Breathing has been on my mind lately. It may have been the yoga class I took the other day. “Focus on breath,” said the instructor. And so I did.
Or perhaps it was because of a recent phone call with my mother. She spent the entire time coughing, struggling to catch her breath as a result of a terrible bout with bronchitis. “Breathing is so hard,” she said.
Or perhaps it was because my teenage daughter was diagnosed with exercise-induced asthma. No one in my family or my husband’s family has this disease, but our daughter does. She plays year-round club soccer and runs track; she’s outdoors, breathing hard, almost every day. Now, not only are her muscles straining, so are her lungs.
So, like any good mother, I started doing some research. Here are a few things I’ve learned recently...
- American coal plants produce 386,000 tons of hazardous air pollutants every year.
- These pollutants infect our children through the air and the food supply (That mercury in tuna? Well, now you know where it comes from).
- The pollutants emitted by coal plants have been linked to birth defects, immune disorders, cancer, and ...asthma.
- Average air quality in Palo Alto ranks 12 on a scale of 1 to 100 (100 being the highest). The average city across the US comes in at 82. Not doing so well, are we?
Which is why I am now holding my breath.
This week, the Obama Administration is scheduled to approve a set of rulings issued last spring by the EPA that would update the Clean Air Act. If implemented, the rulings will dramatically cut mercury, heavy metals, acid gas, and other emissions from power plants, specifically coal-burning plants.
The Mercury and Air Toxics Standards would require coal-fired plants to install emission filters on their smoke stacks, providing for a significant reduction in pollution. Unfortunately, these efforts to protect our air have become a hot potato in the game of politics.

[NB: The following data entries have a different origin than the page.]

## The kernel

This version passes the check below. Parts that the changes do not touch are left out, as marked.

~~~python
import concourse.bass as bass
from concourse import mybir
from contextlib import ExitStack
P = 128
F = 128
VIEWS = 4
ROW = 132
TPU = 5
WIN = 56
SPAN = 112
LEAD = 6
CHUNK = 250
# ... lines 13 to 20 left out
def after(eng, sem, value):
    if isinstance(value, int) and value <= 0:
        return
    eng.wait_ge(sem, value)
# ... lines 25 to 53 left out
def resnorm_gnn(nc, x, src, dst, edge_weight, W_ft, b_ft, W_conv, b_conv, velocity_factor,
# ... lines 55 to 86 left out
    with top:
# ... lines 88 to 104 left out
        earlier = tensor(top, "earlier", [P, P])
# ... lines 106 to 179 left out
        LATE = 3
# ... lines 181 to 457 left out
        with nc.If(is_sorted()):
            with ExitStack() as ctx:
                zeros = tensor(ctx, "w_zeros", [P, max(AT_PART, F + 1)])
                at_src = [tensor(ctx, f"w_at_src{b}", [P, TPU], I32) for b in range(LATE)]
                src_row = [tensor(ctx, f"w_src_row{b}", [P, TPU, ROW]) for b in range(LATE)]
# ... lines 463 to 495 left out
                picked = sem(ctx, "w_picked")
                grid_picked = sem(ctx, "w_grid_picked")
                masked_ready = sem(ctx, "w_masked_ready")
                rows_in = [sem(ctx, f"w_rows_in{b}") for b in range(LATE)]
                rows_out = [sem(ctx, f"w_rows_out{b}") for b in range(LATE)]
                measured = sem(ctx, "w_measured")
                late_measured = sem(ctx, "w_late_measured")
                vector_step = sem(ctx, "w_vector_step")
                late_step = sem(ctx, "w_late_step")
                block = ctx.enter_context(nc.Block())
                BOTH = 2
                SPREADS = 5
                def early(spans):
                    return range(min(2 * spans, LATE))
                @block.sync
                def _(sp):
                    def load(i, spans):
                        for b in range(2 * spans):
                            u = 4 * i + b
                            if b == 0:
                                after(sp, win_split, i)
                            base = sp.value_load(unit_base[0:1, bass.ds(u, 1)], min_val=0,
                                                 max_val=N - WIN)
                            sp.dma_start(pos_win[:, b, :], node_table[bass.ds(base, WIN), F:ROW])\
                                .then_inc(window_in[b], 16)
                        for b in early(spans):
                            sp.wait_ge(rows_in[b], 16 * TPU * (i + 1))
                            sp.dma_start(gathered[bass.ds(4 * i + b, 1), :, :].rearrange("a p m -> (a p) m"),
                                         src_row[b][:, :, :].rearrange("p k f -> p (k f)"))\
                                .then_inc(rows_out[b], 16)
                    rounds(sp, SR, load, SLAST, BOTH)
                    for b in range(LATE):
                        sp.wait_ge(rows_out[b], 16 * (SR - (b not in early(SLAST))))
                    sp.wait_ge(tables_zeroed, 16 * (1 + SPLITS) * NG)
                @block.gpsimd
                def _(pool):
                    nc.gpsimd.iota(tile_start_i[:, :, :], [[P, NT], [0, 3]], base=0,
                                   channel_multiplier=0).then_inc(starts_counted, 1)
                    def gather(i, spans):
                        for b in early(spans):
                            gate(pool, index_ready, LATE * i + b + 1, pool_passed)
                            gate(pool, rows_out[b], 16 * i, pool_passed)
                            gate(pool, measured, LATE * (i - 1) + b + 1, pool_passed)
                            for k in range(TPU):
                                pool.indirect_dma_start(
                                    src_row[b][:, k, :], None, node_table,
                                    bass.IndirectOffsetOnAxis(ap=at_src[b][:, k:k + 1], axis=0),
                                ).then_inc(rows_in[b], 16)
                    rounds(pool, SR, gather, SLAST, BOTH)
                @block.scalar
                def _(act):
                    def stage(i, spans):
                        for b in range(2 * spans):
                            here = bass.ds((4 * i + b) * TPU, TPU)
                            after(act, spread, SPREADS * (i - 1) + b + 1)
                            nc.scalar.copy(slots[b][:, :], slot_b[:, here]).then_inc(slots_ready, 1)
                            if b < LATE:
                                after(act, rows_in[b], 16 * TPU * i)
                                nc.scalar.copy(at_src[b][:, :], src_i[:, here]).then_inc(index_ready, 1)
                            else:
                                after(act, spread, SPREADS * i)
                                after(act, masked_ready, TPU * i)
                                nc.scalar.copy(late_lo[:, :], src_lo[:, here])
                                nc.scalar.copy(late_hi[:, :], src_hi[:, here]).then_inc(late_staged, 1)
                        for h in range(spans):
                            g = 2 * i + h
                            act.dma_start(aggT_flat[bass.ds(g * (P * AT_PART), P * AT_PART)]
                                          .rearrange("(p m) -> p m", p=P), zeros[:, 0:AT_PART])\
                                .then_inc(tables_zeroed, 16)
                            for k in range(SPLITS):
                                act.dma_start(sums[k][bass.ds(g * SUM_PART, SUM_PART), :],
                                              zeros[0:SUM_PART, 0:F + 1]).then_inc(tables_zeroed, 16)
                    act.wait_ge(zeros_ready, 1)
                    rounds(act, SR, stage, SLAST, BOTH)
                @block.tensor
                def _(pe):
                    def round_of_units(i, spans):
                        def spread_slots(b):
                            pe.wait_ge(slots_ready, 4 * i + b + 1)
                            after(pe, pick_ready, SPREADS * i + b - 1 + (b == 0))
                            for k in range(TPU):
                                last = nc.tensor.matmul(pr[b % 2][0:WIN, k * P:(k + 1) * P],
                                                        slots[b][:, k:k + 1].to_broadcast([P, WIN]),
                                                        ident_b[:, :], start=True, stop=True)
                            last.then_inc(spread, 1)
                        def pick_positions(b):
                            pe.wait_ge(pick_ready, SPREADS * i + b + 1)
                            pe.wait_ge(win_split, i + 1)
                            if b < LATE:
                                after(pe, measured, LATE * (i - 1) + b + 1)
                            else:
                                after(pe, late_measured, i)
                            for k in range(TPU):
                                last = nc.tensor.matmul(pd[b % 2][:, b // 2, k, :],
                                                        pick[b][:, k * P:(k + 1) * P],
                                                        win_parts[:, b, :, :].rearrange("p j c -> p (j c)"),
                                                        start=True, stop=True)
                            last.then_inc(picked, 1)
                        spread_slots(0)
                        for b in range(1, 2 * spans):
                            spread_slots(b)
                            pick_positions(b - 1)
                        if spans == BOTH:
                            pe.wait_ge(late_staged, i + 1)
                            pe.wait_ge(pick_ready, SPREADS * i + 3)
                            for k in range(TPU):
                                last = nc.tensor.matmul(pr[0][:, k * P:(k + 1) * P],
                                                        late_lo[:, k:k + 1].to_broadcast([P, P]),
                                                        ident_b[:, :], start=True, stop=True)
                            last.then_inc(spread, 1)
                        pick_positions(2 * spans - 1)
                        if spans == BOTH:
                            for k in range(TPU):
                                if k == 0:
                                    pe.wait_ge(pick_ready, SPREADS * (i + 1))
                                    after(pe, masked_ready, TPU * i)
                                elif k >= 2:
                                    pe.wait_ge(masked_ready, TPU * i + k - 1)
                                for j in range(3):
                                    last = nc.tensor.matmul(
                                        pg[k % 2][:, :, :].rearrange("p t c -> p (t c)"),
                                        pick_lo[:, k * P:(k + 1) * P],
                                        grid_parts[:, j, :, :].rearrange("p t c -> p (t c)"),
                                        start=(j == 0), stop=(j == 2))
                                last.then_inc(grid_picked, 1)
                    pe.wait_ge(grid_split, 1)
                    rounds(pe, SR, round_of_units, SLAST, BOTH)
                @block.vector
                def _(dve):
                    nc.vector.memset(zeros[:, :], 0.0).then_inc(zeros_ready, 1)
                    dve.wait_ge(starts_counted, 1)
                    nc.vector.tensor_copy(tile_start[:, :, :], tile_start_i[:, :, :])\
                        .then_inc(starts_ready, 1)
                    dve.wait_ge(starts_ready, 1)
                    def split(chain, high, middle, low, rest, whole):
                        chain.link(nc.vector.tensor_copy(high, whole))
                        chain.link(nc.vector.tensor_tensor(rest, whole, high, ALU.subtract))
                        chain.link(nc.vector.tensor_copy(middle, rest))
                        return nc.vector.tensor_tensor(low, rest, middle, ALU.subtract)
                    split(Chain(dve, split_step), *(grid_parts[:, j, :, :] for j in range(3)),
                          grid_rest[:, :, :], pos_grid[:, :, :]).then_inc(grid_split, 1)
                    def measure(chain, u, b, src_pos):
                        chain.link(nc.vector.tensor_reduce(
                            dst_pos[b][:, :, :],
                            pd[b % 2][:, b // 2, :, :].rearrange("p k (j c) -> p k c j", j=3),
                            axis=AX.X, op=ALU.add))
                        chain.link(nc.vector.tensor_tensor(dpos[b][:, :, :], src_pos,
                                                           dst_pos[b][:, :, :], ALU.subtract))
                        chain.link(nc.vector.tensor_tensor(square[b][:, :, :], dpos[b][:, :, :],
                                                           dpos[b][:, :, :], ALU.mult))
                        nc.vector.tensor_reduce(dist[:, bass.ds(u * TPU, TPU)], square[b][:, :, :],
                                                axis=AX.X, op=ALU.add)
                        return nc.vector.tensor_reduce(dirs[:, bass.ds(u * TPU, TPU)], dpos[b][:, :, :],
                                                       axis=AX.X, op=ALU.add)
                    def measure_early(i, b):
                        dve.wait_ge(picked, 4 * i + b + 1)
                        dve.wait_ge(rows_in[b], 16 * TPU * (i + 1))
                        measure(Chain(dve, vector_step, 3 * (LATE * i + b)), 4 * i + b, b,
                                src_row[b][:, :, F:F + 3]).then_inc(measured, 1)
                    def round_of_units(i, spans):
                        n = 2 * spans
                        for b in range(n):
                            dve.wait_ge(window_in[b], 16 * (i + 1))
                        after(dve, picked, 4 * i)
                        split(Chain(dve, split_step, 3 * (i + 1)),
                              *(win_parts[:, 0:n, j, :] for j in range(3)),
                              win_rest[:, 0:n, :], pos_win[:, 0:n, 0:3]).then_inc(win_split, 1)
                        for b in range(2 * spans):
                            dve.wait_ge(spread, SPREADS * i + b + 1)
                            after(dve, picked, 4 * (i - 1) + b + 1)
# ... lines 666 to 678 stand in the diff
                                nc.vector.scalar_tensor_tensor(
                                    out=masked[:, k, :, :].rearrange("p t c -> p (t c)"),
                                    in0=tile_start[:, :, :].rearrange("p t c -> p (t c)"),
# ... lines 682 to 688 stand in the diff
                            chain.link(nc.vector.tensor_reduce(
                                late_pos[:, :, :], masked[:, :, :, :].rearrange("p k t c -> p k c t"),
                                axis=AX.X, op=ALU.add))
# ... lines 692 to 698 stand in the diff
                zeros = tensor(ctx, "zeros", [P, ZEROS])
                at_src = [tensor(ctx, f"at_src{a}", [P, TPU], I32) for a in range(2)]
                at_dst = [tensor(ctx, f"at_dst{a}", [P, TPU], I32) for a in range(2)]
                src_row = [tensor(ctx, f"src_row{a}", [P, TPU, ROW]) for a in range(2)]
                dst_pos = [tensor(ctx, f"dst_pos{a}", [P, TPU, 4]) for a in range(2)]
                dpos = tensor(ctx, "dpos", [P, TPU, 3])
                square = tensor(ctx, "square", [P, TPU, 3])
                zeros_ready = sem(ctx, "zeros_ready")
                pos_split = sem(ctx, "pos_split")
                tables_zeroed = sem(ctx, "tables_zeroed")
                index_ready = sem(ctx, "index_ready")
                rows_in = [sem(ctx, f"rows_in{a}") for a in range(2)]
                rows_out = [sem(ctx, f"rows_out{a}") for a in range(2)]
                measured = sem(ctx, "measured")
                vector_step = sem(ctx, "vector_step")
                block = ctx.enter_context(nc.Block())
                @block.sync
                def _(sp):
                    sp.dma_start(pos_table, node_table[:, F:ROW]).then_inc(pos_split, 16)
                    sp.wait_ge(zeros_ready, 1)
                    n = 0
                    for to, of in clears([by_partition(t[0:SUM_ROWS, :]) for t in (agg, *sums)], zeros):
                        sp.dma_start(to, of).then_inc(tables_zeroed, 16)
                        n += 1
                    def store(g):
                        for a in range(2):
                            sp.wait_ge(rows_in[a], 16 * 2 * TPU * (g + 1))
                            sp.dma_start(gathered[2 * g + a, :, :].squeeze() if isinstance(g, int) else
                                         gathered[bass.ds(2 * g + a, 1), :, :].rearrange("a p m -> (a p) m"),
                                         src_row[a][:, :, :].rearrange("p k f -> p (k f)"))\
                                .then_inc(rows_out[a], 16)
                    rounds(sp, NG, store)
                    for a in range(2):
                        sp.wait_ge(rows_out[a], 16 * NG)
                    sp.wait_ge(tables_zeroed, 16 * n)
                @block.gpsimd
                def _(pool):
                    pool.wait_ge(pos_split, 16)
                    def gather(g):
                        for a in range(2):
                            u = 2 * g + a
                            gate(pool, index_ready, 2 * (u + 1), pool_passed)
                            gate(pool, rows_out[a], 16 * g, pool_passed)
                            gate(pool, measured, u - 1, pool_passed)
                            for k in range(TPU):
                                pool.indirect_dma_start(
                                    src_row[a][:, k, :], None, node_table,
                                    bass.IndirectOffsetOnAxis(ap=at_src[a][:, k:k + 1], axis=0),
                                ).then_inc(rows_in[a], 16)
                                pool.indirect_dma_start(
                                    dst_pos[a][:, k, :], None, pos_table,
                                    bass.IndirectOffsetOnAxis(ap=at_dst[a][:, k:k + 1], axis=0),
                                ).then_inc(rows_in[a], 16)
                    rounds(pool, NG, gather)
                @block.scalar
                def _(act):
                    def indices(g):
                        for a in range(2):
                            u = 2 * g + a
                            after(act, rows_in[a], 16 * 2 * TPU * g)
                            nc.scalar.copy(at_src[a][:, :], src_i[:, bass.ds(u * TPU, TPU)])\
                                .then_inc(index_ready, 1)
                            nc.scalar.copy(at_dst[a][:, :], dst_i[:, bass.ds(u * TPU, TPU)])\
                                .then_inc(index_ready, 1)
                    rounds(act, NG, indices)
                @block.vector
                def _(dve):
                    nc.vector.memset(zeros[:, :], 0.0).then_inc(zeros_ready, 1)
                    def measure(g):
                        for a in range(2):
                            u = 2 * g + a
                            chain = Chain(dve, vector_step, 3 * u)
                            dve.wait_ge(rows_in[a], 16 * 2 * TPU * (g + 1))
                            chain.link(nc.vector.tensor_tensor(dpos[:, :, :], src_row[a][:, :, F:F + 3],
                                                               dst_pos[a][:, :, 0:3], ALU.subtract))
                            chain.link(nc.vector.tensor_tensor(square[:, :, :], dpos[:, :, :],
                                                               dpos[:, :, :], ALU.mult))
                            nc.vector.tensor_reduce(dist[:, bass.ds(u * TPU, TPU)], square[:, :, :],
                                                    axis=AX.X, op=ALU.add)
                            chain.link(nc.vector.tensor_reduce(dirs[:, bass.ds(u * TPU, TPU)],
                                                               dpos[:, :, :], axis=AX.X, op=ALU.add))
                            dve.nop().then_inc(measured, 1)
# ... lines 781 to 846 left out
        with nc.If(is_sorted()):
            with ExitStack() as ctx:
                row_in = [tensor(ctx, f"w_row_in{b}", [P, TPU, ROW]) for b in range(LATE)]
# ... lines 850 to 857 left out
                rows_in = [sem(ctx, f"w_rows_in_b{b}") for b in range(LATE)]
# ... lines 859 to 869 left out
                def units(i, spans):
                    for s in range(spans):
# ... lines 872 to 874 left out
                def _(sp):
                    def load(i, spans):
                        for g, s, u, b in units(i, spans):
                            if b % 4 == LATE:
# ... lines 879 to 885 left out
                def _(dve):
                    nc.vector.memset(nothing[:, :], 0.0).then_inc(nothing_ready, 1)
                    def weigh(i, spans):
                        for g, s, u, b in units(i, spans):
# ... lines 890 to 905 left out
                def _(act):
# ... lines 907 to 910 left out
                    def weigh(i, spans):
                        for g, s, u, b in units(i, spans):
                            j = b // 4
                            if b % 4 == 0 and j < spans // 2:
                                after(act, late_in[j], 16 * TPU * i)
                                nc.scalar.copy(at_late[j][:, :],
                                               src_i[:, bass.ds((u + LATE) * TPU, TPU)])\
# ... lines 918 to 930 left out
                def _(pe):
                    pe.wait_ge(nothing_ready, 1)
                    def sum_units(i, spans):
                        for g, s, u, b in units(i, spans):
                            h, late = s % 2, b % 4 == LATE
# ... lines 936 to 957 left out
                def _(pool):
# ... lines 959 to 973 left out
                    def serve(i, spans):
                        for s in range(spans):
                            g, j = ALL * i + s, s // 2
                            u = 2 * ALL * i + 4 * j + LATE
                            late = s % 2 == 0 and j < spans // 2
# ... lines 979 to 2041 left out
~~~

Toxic emissions were restricted by the Clean Air Act signed into law in 1970 by President Richard Nixon. In 1990, President George Bush signed an amendment providing for tighter regulations. However, it wasn’t until 2000, under President Clinton, that coal-fired plants were included in the Clean Air Act.
Now the act is being dismantled, one tarnished piece of coal at a time. Select members of the energy industry such as American Electric Power, the country’s largest coal-burning electric utility, and their political friends, such as Rep. Fred Upton (R-MI), chairman of the House Energy and Commerce Committee, argue restrictions on coal-powered plants will force undue burden and cost - something they insist no one wants to do in a limping economy.
In the past year, they have worked to limit EPA influence by attempting to significantly cut its budget and by aggressively lobbying against the new standards. These rulings, they claim, will result in rolling black outs, a loss of jobs, and could potentially even lead to bankruptcy. They argue the industry needs more time.
Of course, they have had since 2000 to limit pollution from their plants. Some forward thinking companies have already taken the initiative to reign in their impact on the environment. Constellation Energy installed controls for mercury and other pollutants on its big power plant outside Baltimore, according to senior vice president, Paul Allen, as reported on NPR. The retrofitting took a little more than two years and at the peak of construction, it put 1,300 people to work.
The EPA has indicated the annual industry costs of implementing the new standards will run nearly $11 billion; nothing to sneeze at. However, when weighed against the benefits to our children it is hard to argue with the inherent value of these proposals.
A 2008 study reported in the journal Health Affairs indicated we spend $76.6 billion annually on environmentally related illness in children. These illnesses range from lead poisoning, to mercury exposure, and even to asthma add great burden to families and our extended community. Trust me, I know.
My hope is that our president will not bow to the winds of politics as he has done recently on other environmental issues. He’s promised to support the EPA rulings, but until I hear the announcement, I won’t be able to let out a sigh of relief.